### Material provided
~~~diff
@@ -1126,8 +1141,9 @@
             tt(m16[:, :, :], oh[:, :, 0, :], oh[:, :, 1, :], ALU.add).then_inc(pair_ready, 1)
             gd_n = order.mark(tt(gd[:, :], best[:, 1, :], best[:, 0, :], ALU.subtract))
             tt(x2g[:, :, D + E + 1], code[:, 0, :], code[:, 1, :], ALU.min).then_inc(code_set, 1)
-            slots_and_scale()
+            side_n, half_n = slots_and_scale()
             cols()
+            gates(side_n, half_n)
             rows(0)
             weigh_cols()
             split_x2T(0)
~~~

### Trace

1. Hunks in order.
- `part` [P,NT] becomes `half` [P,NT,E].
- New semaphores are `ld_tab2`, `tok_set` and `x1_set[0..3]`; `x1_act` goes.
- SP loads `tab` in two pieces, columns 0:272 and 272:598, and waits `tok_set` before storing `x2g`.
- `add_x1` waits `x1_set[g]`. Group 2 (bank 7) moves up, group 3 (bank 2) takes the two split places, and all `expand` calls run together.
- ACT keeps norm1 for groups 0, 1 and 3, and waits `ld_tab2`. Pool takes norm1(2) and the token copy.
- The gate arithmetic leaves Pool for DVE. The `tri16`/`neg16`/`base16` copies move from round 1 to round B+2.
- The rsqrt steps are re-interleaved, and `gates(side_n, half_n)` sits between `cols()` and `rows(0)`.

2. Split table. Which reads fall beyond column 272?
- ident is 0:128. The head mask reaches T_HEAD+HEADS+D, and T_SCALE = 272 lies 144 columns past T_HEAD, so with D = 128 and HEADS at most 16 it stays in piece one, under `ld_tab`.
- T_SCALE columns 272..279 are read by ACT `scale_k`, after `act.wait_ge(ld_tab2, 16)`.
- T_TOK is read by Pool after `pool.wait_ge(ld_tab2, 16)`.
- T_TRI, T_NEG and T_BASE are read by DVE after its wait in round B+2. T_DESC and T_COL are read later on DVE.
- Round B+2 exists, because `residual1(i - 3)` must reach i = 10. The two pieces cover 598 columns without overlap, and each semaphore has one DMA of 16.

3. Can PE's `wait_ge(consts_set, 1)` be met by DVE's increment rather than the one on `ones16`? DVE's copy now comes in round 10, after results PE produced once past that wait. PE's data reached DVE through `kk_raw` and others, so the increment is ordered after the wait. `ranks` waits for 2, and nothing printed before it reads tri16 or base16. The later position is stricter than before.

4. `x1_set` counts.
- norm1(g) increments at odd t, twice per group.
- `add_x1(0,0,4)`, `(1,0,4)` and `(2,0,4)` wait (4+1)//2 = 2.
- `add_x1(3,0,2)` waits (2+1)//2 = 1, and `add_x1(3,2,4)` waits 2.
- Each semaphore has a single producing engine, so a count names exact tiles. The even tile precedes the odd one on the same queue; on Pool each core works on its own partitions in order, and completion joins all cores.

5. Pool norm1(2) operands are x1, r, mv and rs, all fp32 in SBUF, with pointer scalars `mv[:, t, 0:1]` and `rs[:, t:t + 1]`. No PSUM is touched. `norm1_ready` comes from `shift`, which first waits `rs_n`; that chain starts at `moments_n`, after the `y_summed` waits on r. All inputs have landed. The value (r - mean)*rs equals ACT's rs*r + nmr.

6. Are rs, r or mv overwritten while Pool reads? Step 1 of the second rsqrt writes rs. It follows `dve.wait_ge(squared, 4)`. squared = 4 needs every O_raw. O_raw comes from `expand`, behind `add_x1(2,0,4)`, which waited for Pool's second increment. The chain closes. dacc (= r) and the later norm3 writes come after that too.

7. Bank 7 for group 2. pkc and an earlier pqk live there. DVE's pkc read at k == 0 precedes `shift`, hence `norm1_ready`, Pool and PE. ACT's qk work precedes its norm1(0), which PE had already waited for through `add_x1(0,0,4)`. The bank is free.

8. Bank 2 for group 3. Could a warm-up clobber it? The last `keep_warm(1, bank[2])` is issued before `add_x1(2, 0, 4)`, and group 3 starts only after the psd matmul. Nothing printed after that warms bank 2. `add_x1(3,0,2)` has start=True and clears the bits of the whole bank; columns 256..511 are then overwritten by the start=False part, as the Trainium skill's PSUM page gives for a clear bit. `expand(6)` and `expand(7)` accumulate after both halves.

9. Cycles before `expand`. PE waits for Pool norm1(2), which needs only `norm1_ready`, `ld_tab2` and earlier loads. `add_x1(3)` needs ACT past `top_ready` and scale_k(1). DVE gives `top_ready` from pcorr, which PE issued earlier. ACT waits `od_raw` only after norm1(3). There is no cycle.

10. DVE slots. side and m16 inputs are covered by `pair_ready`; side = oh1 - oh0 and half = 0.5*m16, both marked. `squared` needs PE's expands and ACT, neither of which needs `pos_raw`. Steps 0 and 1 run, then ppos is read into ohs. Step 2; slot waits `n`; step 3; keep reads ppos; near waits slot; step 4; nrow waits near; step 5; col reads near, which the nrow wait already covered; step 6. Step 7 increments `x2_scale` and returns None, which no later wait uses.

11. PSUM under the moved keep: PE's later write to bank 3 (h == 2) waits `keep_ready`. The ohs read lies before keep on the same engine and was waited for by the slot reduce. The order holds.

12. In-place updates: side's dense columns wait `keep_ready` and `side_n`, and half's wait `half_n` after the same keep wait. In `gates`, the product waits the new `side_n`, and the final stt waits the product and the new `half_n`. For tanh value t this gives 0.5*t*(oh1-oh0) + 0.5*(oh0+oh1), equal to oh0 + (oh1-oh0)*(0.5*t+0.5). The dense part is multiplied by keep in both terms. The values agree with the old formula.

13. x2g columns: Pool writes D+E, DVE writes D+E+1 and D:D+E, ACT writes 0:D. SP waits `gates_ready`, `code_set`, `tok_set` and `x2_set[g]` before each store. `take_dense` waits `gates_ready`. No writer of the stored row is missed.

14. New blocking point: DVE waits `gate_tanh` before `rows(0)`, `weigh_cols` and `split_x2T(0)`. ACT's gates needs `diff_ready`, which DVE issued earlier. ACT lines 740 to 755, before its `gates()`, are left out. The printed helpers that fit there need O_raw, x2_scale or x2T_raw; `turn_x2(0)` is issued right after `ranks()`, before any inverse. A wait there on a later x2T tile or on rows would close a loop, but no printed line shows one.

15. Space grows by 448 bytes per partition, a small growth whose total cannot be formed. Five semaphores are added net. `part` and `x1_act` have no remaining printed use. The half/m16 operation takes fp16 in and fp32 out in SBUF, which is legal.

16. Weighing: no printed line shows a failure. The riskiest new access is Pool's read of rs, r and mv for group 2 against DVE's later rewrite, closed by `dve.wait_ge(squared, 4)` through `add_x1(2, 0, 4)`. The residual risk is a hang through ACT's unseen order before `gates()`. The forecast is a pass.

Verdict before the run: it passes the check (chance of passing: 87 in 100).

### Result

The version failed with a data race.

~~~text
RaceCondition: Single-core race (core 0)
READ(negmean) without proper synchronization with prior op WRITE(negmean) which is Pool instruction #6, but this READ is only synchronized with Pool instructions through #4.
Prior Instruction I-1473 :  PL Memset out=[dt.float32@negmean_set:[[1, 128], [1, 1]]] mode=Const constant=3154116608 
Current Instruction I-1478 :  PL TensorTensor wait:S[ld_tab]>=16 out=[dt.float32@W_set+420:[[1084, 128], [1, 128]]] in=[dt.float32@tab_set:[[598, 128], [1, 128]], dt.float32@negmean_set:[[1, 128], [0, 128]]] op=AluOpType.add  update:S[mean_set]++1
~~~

### Your assignment
Each line from the one containing "RaceCondition: Single-core race (core 0)" through the end of the material should be restated word for word; leave out every line before it.

### Solution
RaceCondition: Single-core race (core 0)
READ(negmean) without proper synchronization with prior op WRITE(negmean) which is Pool instruction #6, but this READ is only synchronized with Pool instructions through #4.
Prior Instruction I-1473 :  PL Memset out=[dt.float32@negmean_set:[[1, 128], [1, 1]]] mode=Const constant=3154116608 
Current Instruction I-1478 :  PL TensorTensor wait:S[ld_tab]>=16 out=[dt.float32@W_set+420:[[1084, 128], [1, 128]]] in=[dt.float32@tab_set:[[598, 128], [1, 128]], dt.float32@negmean_set:[[1, 128], [0, 128]]] op=AluOpType.add  update:S[mean_set]++1
~~~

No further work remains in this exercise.